Приятно было распределять растущий приток нефтедолларов, но оборотная сторона этого удовольствия – необходимость при дешевеющей нефти забирать обратно розданные «пряники». Уже сейчас видно, какую жесткую критику вызывает повышение пенсионного возраста, а это лишь одна из множества непопулярных мер, которые придется принимать.

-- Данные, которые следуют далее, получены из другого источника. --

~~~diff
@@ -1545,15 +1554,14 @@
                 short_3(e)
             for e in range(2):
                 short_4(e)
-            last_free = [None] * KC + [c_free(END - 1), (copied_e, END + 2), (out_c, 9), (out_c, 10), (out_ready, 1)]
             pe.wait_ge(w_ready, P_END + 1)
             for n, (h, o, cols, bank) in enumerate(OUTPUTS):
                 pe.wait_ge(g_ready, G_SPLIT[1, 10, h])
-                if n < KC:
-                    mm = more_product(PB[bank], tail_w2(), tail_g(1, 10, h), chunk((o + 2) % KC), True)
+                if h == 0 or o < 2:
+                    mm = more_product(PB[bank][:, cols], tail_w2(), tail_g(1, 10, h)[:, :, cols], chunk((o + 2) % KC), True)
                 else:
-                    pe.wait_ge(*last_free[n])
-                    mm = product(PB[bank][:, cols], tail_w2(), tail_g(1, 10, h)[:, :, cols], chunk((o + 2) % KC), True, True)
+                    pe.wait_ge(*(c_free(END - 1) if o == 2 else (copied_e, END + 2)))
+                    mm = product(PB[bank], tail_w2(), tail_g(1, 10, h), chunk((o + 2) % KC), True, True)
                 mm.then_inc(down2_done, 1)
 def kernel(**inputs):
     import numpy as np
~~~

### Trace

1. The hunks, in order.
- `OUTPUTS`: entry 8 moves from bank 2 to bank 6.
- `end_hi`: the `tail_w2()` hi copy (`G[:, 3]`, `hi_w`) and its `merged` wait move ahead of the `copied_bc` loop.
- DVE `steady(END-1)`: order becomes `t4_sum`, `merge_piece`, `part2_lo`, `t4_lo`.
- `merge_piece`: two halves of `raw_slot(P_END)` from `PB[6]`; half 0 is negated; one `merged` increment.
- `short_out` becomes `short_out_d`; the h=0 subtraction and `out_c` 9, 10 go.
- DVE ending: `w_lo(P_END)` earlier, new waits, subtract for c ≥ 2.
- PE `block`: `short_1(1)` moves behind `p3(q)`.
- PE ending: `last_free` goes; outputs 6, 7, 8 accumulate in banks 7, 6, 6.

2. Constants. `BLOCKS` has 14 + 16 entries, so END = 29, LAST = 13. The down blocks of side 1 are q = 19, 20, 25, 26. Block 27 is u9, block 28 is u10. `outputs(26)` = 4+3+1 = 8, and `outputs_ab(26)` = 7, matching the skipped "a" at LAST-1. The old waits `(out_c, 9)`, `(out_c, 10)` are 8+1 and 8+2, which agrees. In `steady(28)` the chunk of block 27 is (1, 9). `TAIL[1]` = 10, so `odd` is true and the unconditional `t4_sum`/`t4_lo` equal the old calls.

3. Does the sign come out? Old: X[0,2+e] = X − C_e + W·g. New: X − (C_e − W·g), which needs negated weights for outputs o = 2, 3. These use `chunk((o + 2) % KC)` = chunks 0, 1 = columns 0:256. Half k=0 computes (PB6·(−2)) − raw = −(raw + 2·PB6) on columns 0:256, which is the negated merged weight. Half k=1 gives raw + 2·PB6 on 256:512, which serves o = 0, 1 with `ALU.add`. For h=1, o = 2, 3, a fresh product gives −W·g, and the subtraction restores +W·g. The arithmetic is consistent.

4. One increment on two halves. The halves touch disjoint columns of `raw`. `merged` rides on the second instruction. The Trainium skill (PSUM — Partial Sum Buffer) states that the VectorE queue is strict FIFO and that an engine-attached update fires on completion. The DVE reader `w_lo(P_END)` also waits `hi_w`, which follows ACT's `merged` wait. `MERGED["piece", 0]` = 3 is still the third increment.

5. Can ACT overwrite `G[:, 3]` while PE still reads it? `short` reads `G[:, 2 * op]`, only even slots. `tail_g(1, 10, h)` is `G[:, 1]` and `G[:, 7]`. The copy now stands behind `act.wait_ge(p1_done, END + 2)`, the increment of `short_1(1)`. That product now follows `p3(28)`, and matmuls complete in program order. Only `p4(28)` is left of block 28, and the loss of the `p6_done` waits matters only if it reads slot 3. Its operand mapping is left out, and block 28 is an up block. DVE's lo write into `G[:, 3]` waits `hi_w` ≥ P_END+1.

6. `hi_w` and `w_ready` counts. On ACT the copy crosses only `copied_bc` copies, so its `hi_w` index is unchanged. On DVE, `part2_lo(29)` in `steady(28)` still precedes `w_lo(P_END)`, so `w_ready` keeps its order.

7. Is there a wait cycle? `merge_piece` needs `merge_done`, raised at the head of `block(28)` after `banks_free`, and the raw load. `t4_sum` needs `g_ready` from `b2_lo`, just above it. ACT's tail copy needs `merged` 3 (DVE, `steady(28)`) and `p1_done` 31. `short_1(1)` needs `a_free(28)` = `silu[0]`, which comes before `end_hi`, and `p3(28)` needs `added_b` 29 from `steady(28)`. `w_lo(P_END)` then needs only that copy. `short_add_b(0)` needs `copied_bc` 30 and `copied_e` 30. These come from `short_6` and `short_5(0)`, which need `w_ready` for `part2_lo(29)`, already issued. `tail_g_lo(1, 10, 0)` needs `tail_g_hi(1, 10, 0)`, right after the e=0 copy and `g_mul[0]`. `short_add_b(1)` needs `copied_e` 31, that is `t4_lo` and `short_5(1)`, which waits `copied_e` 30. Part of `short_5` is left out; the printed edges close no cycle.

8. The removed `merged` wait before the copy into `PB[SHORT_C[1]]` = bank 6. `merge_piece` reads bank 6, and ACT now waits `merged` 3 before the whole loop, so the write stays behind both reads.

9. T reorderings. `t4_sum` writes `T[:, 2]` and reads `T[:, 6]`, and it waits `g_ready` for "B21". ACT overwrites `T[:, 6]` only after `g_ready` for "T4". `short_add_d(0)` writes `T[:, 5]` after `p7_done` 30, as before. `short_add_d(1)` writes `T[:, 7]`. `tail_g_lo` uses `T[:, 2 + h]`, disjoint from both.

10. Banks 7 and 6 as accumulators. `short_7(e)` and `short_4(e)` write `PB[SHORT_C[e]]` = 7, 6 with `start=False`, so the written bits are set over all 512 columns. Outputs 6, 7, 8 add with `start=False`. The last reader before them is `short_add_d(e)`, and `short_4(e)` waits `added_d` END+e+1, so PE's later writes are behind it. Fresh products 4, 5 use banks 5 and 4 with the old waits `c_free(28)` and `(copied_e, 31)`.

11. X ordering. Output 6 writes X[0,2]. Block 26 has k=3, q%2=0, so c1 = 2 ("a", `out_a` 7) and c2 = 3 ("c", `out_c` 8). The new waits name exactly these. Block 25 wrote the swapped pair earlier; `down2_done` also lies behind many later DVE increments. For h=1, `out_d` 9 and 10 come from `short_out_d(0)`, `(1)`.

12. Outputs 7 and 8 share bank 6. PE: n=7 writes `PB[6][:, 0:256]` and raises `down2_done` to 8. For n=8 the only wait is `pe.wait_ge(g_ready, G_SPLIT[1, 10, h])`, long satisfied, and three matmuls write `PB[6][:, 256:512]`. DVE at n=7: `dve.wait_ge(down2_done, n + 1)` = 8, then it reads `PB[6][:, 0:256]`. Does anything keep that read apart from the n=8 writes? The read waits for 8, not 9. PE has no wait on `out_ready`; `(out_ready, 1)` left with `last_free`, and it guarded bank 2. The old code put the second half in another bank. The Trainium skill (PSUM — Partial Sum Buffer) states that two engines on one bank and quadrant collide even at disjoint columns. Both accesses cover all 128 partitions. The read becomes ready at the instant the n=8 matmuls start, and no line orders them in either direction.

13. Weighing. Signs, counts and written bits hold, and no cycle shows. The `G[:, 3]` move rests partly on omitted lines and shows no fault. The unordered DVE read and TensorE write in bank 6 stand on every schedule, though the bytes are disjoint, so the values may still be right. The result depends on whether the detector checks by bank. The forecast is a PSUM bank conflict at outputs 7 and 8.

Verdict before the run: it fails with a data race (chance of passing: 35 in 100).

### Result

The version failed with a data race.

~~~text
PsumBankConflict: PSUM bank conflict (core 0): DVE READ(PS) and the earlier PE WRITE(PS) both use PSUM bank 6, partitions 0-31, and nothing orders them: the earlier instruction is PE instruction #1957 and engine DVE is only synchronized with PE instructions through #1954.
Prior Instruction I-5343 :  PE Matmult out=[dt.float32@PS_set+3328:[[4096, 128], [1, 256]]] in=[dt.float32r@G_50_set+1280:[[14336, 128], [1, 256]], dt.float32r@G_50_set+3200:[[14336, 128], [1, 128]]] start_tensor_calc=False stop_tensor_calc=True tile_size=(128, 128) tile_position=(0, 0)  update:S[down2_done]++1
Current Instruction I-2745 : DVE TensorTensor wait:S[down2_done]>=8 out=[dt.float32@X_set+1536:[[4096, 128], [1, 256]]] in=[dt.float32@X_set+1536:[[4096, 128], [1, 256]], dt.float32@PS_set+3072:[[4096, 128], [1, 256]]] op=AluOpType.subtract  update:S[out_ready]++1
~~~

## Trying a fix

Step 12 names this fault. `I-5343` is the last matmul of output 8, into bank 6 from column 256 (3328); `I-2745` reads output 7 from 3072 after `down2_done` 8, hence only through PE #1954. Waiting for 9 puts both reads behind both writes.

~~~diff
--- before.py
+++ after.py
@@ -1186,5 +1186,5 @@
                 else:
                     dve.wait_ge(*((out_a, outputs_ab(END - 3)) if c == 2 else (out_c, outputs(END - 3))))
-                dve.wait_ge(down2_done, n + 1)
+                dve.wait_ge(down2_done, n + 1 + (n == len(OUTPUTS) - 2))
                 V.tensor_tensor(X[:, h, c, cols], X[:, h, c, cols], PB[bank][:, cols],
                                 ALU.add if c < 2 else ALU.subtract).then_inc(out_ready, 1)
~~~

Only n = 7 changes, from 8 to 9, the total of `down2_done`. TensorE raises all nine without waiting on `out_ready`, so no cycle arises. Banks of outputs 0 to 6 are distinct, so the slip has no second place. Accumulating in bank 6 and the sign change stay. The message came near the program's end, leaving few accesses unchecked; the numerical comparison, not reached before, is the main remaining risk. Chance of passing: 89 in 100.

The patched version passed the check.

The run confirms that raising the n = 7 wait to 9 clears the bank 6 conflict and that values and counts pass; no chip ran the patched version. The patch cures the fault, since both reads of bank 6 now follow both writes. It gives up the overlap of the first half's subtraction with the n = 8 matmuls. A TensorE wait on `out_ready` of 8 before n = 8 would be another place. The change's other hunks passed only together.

Что можно сделать в такой ситуации? Боюсь, что это как раз тот случай, когда легкого решения не существует и приходится выбирать из трудных и очень трудных (примерно как в Греции, где плохо и сохранять бюджетный дефицит, и сокращать госрасходы). Мы сами загнали себя в угол тем, что, во-первых, так и не смогли создать даже базовых условий для развития несырьевой экономики, во-вторых, без всяких оснований поверили в то, что высокие цены на нефть даны нам навсегда и поэтому не очень усердно откладывали деньги «на черный день». В такой ситуации основной водораздел будет проходить между ориентацией на текущую политическую конъюнктуру и ориентацией на долгосрочные задачи экономического развития.
Первый путь – сведение в бюджете концов с концами, исходя из задачи минимизации электорального ущерба. Признак этого пути – преобладание «разовых» решений, негативные последствия которых проявятся за пределами предстоящих выборов.
Второй путь – очищение бюджета от «балласта», не работающего на долгосрочное развитие, принятого под влиянием лоббистов и скрывающего неэффективность работы крупных компаний и целых секторов. Выбрав этот подход, необходимо устранять потери из-за завышенной стоимости госзакупок, избыточного числа чиновников, расточительного распределения субсидий и т. д. Такой путь труднее, но он дает шанс на то, что наша экономика выйдет из кризиса окрепшей, как это было в 1999 году.